### Directions
Copy whichever lines of the data hold the word "rearrange".

### Records provided
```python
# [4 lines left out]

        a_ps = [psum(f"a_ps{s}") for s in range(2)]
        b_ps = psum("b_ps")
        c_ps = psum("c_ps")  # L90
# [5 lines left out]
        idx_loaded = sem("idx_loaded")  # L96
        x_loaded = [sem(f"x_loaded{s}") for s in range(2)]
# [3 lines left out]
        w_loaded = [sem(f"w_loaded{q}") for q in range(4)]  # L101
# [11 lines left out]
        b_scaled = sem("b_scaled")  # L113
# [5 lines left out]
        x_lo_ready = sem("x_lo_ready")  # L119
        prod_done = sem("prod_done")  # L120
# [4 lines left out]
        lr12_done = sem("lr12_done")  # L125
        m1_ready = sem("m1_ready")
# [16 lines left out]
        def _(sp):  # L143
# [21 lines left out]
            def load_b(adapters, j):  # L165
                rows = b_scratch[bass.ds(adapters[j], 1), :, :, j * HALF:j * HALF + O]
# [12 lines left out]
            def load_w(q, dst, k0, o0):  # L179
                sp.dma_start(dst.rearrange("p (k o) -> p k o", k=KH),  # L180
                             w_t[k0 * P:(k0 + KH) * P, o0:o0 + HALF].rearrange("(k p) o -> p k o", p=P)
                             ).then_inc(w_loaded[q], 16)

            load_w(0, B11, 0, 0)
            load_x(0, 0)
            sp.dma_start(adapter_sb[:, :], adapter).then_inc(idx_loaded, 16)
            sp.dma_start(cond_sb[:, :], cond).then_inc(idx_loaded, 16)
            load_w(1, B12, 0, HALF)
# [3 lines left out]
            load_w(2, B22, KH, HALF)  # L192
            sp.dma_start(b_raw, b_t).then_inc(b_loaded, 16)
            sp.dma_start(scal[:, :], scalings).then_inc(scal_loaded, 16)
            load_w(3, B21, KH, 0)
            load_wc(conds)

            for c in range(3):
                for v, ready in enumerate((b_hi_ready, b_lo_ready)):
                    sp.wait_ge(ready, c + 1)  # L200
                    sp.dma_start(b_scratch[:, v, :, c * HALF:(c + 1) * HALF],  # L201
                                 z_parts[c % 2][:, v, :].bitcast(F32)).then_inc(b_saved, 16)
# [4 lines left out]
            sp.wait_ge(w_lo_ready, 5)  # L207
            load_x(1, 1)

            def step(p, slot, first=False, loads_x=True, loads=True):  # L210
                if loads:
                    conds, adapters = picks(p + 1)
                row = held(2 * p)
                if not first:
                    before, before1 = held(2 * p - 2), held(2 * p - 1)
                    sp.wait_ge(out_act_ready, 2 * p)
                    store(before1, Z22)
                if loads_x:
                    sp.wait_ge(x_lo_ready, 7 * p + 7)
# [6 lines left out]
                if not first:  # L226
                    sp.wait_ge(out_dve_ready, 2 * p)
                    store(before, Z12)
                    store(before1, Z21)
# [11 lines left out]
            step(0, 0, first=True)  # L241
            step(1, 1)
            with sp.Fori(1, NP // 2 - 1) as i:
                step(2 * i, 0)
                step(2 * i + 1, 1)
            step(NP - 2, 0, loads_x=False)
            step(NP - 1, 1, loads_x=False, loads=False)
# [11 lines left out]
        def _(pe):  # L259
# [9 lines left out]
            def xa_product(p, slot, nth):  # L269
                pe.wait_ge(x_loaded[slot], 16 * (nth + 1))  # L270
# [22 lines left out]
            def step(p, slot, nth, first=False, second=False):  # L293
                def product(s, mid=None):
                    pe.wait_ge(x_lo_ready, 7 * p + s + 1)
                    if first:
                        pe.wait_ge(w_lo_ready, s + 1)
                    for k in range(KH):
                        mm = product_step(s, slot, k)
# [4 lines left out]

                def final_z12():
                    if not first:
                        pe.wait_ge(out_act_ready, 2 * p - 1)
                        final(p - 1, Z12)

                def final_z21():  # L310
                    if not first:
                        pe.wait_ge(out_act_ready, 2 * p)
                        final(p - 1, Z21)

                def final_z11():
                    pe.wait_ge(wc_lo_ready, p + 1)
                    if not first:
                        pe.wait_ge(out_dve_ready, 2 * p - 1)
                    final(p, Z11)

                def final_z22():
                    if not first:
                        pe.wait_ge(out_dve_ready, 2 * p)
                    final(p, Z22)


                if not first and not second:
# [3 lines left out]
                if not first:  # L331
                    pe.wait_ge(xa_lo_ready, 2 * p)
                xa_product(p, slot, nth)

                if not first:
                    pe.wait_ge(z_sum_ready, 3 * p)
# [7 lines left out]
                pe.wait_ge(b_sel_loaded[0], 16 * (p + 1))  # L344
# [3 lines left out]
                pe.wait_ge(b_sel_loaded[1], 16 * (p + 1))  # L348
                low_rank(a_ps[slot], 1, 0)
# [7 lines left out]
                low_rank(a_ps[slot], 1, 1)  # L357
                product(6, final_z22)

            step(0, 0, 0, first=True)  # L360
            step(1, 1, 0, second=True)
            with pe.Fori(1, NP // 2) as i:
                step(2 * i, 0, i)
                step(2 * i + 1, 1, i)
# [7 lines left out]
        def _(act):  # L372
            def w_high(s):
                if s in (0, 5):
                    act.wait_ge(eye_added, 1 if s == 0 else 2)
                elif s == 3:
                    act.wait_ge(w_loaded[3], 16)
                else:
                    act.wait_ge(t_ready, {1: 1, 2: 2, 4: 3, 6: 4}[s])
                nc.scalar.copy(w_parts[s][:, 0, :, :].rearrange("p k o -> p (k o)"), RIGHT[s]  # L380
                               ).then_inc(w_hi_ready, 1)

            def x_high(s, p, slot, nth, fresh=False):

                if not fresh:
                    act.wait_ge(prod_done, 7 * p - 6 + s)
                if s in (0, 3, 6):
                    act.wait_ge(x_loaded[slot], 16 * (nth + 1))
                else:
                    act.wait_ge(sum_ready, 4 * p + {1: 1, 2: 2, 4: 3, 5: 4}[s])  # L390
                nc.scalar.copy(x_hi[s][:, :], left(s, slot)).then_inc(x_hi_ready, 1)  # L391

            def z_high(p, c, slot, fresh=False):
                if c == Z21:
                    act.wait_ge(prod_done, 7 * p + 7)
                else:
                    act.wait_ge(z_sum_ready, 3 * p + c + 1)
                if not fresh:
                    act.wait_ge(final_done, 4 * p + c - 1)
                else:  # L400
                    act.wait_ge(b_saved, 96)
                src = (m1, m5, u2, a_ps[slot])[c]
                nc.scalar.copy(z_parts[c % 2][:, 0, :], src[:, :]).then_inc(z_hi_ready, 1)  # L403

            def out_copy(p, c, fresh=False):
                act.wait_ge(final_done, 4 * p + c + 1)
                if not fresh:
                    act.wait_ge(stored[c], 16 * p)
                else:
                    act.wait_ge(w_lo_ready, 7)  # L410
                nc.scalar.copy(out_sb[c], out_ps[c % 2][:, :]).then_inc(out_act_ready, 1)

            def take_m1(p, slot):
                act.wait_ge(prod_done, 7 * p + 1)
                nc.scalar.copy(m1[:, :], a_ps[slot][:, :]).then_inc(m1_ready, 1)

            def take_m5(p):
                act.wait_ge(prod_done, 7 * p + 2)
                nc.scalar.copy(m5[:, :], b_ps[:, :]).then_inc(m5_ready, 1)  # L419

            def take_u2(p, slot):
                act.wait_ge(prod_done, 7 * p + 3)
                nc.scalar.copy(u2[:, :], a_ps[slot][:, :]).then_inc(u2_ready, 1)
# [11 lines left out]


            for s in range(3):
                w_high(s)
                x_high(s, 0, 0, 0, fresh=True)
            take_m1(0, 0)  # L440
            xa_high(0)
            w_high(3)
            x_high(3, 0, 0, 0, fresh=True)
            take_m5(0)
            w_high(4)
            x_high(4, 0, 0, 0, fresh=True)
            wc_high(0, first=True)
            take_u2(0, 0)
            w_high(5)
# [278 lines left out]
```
...
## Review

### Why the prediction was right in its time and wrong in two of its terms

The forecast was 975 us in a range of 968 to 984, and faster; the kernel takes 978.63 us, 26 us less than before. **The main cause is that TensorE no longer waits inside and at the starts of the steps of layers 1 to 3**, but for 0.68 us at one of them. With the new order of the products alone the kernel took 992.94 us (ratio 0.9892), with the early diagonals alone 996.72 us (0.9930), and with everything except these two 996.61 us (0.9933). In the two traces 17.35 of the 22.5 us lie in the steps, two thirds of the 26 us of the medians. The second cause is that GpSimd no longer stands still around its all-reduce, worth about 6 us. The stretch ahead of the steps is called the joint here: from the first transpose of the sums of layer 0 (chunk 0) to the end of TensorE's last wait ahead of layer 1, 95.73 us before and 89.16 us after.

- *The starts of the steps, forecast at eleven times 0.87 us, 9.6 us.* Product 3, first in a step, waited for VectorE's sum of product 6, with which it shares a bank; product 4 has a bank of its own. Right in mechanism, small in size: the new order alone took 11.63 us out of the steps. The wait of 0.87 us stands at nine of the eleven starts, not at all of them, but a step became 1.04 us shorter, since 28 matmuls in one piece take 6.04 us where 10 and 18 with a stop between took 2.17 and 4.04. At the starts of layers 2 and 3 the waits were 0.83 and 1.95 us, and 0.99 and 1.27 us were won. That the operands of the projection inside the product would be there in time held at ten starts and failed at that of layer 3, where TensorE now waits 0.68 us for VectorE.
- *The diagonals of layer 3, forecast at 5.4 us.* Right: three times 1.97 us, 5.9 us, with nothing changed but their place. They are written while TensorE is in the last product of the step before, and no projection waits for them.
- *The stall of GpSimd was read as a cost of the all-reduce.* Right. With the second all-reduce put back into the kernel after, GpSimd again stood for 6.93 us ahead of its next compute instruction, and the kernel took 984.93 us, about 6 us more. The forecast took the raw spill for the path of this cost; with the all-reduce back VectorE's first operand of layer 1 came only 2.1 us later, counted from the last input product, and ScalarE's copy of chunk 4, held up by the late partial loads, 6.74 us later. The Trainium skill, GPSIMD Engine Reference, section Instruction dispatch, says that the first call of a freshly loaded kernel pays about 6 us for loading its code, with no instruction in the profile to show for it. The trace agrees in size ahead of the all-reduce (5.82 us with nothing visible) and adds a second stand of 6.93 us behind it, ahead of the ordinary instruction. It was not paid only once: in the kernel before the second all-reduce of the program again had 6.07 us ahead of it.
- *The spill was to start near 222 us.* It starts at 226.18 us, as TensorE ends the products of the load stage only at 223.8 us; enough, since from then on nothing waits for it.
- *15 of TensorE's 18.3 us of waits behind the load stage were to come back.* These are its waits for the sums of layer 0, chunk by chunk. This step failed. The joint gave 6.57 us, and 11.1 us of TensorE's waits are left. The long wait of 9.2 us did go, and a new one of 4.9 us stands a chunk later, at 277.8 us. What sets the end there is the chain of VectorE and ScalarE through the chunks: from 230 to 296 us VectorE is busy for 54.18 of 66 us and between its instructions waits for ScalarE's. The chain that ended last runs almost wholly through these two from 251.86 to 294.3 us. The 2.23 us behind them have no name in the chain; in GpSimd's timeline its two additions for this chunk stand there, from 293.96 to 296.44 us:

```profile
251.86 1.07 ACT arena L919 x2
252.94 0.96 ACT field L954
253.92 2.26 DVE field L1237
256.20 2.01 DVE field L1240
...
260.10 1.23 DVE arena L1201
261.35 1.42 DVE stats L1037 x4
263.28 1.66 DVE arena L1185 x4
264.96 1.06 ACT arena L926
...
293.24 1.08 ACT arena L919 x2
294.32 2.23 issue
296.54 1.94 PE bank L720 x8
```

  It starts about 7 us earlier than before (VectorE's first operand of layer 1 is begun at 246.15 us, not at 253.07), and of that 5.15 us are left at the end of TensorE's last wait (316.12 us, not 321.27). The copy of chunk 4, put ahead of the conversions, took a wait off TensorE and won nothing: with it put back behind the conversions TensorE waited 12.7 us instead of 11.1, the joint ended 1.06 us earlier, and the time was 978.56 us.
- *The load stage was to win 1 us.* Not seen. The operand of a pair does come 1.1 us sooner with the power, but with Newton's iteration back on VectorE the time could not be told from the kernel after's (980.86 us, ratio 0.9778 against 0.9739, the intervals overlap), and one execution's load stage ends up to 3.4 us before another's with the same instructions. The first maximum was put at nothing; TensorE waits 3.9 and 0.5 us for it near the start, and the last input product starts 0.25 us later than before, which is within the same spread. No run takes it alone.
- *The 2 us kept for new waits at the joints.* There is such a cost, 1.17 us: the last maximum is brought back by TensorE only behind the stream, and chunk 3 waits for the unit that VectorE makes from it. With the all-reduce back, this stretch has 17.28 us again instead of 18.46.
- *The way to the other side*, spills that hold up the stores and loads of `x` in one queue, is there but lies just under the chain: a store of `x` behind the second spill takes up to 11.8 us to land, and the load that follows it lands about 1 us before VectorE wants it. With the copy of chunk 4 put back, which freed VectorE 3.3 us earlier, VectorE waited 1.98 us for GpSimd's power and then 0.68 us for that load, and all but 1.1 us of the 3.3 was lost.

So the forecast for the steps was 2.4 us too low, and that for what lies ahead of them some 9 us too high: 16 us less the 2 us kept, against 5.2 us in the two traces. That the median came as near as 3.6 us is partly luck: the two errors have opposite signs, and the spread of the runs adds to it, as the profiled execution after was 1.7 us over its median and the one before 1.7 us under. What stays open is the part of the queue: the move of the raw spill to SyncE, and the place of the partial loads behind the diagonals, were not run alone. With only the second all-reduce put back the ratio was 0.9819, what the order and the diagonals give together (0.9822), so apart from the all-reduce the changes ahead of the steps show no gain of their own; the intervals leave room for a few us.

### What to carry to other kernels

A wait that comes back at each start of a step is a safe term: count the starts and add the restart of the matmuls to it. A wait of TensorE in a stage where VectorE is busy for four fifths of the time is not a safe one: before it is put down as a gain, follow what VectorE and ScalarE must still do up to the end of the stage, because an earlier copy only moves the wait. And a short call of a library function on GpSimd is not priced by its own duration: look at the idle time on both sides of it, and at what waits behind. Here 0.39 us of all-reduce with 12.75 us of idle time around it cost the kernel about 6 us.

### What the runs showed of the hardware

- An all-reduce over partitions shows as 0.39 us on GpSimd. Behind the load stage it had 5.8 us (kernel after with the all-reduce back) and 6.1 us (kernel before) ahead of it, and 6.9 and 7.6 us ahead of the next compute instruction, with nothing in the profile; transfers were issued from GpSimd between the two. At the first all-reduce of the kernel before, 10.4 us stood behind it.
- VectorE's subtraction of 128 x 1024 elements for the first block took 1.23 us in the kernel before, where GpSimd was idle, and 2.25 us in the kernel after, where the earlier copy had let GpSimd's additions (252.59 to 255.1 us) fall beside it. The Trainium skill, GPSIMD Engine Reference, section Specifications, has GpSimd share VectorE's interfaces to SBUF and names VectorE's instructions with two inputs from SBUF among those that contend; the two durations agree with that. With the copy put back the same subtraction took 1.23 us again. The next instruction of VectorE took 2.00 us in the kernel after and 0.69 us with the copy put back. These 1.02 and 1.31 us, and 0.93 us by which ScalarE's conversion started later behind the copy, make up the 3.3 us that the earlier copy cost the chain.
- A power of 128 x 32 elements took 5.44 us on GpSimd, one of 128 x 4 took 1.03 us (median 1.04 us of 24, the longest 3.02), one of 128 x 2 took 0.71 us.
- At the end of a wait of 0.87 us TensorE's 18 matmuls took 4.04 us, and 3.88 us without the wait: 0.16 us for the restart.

### Reply to the task
                sp.dma_start(dst.rearrange("p (k o) -> p k o", k=KH),  # L180
                             w_t[k0 * P:(k0 + KH) * P, o0:o0 + HALF].rearrange("(k p) o -> p k o", p=P)
                nc.scalar.copy(w_parts[s][:, 0, :, :].rearrange("p k o -> p (k o)"), RIGHT[s]  # L380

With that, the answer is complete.